Winner - Alex Albon, Williams
Of the clutch of four teams fighting over seventh to 10th in the Constructors', there was little to really separate them over the course of the year, except one thing.
Williams had Alex Albon.
Of the 10 drivers who drove for Williams, AlphaTauri, Alfa Romeo and Haas, the highest points scorer, bar Albon was Yuki Tsunoda with 17 - with 14 of those coming once the AT04 received a big upgrade package in the United States.
Albon finished with 27 points, and single-handily earned Williams seventh in the Constructors', with team-mate Logan Sargeant bagging just one point in a mixed rookie season.
If 2022 was about Albon blowing away the cobwebs and re-establishing himself as a Grand Prix driver, then 2023 was about him kicking at the door of a return to the top table with some exceptional performances.
Seventh in Canada was one of the drives of the season, placing the car just so on the entry of the hairpin so that the chasing Esteban Ocon could not use DRS to pass.
Albon's efforts in helping Williams secure seventh - its best result since fifth in 2017 - is worth about an extra $30 million when the prize money is awarded from FOM.

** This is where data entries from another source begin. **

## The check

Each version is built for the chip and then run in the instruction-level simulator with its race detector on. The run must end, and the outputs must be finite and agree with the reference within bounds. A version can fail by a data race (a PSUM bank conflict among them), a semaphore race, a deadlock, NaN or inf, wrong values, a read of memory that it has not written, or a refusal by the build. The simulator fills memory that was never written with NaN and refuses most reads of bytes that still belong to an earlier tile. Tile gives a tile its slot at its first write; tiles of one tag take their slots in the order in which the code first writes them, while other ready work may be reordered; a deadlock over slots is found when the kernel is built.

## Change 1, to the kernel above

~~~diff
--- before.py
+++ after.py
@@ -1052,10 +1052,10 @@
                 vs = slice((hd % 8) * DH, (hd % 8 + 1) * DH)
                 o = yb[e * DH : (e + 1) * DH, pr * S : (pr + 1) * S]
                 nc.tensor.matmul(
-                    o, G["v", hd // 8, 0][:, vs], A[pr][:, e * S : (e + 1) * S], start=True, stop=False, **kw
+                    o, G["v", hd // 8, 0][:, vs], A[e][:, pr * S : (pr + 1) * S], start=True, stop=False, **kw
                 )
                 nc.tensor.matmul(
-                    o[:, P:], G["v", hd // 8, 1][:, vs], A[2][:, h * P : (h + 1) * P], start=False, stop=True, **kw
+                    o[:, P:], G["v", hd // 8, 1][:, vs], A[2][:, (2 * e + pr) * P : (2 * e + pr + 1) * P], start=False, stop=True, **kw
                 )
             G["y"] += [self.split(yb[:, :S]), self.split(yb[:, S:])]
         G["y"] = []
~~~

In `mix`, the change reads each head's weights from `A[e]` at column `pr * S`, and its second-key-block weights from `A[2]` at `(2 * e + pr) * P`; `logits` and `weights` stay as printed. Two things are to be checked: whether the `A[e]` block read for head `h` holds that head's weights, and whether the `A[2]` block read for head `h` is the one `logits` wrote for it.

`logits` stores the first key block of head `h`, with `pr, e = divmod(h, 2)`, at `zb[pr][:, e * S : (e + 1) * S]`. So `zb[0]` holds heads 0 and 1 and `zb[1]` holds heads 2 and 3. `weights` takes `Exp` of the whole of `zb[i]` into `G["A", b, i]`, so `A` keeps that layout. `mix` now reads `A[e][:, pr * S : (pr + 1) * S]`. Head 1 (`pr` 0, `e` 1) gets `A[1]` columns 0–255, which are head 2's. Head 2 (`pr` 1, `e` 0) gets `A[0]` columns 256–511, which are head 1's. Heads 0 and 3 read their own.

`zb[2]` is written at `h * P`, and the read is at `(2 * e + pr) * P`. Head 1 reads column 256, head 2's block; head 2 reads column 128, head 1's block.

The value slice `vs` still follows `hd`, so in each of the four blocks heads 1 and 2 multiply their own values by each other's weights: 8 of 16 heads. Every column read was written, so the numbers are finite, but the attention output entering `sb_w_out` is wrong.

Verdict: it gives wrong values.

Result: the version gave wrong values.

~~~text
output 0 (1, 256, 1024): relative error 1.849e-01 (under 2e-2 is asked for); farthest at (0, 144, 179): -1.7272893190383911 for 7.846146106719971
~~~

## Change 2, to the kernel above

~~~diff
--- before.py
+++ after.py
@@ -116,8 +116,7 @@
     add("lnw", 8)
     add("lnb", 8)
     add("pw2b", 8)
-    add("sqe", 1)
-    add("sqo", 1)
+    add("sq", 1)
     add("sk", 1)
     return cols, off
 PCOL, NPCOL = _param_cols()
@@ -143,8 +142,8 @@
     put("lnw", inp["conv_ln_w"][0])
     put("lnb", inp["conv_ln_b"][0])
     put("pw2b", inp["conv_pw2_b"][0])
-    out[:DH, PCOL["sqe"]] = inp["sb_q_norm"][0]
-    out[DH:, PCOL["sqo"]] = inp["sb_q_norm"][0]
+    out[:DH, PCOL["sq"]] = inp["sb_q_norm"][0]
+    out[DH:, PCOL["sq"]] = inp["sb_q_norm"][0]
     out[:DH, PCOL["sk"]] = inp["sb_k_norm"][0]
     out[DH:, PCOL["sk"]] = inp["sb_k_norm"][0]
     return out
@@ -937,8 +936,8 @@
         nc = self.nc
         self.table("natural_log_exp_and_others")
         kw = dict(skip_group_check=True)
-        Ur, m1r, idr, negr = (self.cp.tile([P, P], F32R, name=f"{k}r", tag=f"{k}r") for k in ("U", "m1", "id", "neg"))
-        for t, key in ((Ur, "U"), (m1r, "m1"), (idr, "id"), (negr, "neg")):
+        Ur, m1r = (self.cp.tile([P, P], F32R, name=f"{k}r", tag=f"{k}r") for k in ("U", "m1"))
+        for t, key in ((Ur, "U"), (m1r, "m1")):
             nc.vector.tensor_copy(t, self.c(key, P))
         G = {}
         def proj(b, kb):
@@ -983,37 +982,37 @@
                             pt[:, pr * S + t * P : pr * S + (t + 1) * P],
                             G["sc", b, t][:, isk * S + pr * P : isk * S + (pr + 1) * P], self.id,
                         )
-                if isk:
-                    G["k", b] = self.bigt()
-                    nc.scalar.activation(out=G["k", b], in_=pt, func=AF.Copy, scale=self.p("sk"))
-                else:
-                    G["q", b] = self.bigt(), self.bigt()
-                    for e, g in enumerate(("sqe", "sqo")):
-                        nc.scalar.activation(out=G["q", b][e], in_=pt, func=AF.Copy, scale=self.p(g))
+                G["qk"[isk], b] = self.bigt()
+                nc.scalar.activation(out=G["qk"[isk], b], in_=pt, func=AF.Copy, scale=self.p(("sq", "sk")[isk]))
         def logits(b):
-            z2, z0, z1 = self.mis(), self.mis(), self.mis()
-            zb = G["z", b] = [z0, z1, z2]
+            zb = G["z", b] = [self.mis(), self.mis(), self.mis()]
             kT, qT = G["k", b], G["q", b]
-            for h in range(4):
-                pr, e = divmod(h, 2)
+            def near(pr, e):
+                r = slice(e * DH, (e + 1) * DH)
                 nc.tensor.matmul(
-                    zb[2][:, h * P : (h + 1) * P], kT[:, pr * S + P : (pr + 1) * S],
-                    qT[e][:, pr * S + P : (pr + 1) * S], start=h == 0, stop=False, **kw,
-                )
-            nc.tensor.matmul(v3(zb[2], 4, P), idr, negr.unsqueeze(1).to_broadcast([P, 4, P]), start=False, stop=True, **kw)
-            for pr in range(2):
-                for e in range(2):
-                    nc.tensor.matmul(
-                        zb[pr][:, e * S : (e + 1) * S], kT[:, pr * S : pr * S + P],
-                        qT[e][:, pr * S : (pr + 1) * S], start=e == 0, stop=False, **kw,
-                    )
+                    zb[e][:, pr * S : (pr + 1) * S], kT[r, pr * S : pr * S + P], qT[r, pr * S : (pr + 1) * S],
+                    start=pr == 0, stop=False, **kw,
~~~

With the exception of 2021, Williams had finished last every year since 2018, but this injection of around $30 million is priceless to a team slowly being moulded into a 21st-century Grand Prix team and not one stuck in its old ways.
What is vital for the team is to keep hold of Albon if it can. He is the public face and figure-head of the rejuvenation, and it would be a shame for Williams if he departed.